Collected data entries:

*** Begin section ***

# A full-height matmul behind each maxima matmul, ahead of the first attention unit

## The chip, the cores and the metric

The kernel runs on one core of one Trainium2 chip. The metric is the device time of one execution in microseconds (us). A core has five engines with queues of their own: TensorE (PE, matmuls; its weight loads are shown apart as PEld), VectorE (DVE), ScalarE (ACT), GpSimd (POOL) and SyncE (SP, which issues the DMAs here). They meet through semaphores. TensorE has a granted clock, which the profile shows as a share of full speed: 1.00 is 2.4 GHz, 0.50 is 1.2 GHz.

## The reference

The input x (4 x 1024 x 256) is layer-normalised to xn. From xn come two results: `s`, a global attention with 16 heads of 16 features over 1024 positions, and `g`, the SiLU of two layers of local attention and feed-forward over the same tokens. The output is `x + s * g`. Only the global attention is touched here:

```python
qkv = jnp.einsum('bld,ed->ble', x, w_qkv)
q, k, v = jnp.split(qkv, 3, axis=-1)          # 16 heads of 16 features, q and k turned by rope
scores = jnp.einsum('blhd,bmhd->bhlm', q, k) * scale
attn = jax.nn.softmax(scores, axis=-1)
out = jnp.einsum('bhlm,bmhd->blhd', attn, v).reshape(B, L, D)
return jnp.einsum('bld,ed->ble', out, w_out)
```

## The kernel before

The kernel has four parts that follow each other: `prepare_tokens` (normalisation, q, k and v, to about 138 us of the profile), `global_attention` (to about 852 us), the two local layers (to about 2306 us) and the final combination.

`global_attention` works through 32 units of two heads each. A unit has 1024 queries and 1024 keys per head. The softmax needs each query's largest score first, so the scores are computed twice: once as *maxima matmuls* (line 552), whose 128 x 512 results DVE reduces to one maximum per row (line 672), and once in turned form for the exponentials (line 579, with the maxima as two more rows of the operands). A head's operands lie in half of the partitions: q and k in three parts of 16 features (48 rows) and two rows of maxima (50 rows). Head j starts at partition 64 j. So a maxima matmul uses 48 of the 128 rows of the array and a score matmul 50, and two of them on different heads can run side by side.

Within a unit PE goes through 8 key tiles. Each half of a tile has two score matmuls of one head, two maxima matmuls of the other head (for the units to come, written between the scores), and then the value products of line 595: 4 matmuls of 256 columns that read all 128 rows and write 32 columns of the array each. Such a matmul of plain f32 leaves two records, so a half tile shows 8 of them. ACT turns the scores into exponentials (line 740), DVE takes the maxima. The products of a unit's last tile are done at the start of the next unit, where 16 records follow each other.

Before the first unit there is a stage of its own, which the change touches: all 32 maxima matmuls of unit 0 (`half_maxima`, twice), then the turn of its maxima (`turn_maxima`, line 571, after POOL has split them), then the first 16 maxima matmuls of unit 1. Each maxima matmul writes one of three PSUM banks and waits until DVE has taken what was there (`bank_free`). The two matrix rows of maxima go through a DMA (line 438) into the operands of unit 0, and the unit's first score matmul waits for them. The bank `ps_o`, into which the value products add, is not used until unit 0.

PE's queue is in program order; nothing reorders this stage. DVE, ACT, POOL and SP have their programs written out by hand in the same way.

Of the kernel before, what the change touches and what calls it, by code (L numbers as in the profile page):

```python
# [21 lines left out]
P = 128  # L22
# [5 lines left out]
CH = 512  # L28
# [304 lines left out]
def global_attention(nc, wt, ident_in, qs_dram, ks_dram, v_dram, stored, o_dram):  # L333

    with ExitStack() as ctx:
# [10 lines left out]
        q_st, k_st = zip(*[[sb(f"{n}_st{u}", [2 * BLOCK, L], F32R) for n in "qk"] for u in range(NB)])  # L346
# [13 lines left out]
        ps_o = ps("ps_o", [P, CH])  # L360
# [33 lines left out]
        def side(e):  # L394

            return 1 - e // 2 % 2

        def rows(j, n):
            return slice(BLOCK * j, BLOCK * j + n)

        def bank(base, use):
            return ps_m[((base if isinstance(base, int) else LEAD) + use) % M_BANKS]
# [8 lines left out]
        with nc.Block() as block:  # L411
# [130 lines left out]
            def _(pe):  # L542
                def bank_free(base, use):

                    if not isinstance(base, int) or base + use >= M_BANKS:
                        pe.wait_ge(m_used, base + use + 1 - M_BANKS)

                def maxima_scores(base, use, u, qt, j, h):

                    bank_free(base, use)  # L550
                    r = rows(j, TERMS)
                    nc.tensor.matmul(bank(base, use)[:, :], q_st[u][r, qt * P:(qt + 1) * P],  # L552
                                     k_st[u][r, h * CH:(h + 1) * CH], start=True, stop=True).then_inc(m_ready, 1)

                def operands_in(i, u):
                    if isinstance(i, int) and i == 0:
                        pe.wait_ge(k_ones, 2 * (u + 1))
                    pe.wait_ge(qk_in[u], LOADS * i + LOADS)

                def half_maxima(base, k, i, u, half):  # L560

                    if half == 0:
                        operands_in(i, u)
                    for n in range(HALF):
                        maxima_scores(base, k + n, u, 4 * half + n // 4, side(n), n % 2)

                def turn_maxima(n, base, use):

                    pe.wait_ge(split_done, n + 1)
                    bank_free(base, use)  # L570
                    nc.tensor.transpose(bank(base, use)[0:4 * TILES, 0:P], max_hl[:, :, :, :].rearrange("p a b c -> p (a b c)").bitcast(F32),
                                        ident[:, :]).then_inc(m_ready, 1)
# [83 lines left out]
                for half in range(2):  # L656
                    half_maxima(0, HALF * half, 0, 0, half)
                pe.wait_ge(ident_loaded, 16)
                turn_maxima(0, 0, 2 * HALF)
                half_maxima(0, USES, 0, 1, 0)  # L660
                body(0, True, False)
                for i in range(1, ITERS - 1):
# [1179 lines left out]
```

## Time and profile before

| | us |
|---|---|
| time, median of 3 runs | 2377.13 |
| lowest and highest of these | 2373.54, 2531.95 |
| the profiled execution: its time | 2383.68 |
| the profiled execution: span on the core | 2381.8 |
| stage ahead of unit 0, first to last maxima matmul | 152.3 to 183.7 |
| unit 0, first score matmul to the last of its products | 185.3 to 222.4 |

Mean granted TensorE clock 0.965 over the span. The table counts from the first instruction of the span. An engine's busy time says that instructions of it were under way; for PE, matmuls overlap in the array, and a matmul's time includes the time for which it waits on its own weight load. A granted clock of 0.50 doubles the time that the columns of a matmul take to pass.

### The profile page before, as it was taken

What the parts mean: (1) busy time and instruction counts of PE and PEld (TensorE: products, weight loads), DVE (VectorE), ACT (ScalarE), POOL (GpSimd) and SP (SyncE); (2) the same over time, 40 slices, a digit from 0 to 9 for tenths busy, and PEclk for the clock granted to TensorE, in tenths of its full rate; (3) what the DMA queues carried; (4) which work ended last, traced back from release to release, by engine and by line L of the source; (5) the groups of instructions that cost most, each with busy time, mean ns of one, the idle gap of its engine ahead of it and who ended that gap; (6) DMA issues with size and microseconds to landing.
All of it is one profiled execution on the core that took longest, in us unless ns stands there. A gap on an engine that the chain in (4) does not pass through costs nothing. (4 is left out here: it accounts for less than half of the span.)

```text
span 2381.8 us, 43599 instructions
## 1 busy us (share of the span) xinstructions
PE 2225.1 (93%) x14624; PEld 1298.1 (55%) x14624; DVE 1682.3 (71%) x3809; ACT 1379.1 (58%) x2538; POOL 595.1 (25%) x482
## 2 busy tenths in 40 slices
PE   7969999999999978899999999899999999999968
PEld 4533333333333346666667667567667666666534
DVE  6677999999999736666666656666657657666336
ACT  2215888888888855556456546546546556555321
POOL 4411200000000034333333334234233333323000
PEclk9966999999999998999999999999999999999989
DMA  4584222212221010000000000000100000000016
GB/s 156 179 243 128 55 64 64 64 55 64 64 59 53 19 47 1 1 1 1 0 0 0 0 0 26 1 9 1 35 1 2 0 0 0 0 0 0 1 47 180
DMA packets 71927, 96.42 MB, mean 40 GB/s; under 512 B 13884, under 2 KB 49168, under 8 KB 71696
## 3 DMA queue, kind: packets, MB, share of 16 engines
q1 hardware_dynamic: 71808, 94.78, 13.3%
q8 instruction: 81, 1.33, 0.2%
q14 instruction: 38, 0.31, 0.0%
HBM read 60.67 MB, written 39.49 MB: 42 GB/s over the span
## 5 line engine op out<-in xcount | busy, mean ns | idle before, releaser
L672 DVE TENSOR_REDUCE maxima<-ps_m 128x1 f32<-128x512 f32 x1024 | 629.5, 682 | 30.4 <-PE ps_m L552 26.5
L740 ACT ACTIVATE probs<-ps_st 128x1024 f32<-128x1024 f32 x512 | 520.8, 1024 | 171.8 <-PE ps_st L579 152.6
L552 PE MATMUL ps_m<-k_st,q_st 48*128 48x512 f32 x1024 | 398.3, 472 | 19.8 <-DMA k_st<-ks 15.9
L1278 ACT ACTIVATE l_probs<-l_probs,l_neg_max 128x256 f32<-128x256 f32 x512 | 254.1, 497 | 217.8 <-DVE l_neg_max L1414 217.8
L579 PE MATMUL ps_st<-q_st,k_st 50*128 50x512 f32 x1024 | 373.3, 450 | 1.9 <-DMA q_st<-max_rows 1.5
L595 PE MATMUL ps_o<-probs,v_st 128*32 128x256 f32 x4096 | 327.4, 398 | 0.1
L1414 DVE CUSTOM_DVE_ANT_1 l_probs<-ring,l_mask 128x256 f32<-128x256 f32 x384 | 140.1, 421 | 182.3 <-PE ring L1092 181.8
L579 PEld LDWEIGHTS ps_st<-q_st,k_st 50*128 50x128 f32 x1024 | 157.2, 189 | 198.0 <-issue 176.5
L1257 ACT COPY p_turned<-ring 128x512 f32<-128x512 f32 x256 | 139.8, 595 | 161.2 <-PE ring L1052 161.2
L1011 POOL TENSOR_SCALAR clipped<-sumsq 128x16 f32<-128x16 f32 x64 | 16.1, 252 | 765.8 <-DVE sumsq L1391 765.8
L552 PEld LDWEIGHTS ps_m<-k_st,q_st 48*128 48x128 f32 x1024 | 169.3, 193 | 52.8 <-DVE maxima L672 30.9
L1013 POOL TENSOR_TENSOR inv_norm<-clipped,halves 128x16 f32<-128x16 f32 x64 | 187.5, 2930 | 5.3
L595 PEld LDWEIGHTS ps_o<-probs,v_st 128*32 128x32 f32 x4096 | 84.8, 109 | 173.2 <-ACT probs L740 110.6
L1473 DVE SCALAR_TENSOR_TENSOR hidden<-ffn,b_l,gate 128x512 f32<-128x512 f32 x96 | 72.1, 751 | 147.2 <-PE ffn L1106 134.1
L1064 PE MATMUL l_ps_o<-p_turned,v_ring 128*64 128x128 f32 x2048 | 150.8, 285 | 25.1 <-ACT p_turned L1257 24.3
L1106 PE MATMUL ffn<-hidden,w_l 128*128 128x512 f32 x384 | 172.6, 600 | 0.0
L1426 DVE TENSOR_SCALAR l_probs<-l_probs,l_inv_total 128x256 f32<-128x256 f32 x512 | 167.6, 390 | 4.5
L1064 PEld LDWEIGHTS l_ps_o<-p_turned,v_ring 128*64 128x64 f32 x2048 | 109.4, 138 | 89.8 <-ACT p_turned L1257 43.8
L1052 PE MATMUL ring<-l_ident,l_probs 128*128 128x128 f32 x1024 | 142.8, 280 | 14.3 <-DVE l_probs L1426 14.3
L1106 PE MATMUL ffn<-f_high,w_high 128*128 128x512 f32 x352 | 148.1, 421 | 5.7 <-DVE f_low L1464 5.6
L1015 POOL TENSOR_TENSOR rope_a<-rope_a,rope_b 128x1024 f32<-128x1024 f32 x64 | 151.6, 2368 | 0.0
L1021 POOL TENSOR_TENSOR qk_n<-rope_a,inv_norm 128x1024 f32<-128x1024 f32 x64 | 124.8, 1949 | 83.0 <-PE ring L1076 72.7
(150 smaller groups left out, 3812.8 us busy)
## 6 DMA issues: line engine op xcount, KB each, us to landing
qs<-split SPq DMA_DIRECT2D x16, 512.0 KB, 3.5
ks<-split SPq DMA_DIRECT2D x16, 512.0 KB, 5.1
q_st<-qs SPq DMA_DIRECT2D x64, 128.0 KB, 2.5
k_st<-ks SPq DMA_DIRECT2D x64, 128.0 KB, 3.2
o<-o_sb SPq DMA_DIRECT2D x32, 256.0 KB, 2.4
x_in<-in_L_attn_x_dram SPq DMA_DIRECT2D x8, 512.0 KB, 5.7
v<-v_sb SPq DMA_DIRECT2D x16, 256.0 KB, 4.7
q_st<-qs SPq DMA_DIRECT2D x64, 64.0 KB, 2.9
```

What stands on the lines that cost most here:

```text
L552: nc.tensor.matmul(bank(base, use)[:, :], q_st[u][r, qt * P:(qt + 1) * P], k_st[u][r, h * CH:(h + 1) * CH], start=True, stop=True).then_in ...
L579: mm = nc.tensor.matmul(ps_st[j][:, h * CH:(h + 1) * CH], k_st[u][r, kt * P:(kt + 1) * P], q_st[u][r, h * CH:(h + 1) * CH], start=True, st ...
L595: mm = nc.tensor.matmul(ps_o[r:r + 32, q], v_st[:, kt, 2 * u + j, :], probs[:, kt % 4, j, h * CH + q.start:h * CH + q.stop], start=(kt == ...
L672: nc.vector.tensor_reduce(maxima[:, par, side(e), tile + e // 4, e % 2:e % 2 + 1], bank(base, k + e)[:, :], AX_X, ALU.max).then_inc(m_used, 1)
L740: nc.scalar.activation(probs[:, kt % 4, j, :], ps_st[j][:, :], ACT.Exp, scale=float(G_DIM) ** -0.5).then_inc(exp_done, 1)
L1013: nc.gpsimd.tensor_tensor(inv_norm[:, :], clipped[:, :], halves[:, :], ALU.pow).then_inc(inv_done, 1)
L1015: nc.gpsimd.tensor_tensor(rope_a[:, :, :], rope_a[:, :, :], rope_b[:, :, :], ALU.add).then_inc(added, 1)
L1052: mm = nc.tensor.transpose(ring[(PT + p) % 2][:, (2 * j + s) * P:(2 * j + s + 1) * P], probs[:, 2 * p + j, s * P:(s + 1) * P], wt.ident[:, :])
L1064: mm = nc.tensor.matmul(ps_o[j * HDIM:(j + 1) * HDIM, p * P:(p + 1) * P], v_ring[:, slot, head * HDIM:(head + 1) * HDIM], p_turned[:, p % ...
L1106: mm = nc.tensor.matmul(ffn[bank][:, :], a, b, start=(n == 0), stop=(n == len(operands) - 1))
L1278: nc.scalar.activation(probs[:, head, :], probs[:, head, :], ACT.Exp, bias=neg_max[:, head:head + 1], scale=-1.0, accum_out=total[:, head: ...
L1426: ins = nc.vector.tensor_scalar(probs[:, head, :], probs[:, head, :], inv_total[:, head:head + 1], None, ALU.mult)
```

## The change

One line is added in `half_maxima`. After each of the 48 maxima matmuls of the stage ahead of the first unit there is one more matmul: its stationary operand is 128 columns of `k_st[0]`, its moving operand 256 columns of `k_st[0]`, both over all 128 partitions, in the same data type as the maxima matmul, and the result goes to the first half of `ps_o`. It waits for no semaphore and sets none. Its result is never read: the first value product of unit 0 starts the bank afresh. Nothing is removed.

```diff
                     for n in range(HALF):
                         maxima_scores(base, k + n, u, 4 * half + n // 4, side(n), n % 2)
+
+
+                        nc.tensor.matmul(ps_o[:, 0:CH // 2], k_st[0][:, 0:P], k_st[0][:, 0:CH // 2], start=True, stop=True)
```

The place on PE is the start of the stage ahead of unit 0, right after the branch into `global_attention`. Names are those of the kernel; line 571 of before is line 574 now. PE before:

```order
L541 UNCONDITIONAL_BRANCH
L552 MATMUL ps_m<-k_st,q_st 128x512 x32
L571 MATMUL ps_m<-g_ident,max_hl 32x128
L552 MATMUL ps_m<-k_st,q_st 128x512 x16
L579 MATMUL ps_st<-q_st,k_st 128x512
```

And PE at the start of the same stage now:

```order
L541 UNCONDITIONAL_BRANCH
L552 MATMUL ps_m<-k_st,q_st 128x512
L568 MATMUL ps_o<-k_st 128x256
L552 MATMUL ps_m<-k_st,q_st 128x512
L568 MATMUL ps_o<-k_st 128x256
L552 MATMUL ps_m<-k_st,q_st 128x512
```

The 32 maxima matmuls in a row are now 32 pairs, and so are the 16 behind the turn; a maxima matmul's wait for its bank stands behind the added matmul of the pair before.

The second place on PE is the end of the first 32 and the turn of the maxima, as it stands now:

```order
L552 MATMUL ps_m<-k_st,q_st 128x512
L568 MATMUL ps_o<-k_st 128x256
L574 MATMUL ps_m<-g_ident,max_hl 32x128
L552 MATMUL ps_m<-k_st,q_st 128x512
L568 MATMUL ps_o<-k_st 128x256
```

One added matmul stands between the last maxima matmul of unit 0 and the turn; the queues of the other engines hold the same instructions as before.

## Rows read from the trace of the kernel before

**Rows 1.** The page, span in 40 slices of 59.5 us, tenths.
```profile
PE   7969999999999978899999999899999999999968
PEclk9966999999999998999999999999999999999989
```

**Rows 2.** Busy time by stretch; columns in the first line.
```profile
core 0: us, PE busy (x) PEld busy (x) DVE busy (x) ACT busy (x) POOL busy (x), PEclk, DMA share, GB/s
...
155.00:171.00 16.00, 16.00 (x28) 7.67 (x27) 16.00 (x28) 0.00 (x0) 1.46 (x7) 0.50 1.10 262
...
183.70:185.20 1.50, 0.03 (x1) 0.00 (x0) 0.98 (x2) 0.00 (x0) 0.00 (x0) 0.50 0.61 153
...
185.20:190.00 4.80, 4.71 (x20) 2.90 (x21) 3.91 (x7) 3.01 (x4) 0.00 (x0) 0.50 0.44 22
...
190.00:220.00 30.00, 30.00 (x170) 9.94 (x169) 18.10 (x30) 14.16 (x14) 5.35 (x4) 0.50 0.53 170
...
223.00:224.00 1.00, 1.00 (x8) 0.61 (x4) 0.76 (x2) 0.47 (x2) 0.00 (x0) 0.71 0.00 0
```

*** End section ***

WORK INSTRUCTION: Look through the records above and please copy every line in which the string "hidden" occurs.

TASK RESULT:
L1473 DVE SCALAR_TENSOR_TENSOR hidden<-ffn,b_l,gate 128x512 f32<-128x512 f32 x96 | 72.1, 751 | 147.2 <-PE ffn L1106 134.1
L1106 PE MATMUL ffn<-hidden,w_l 128*128 128x512 f32 x384 | 172.6, 600 | 0.0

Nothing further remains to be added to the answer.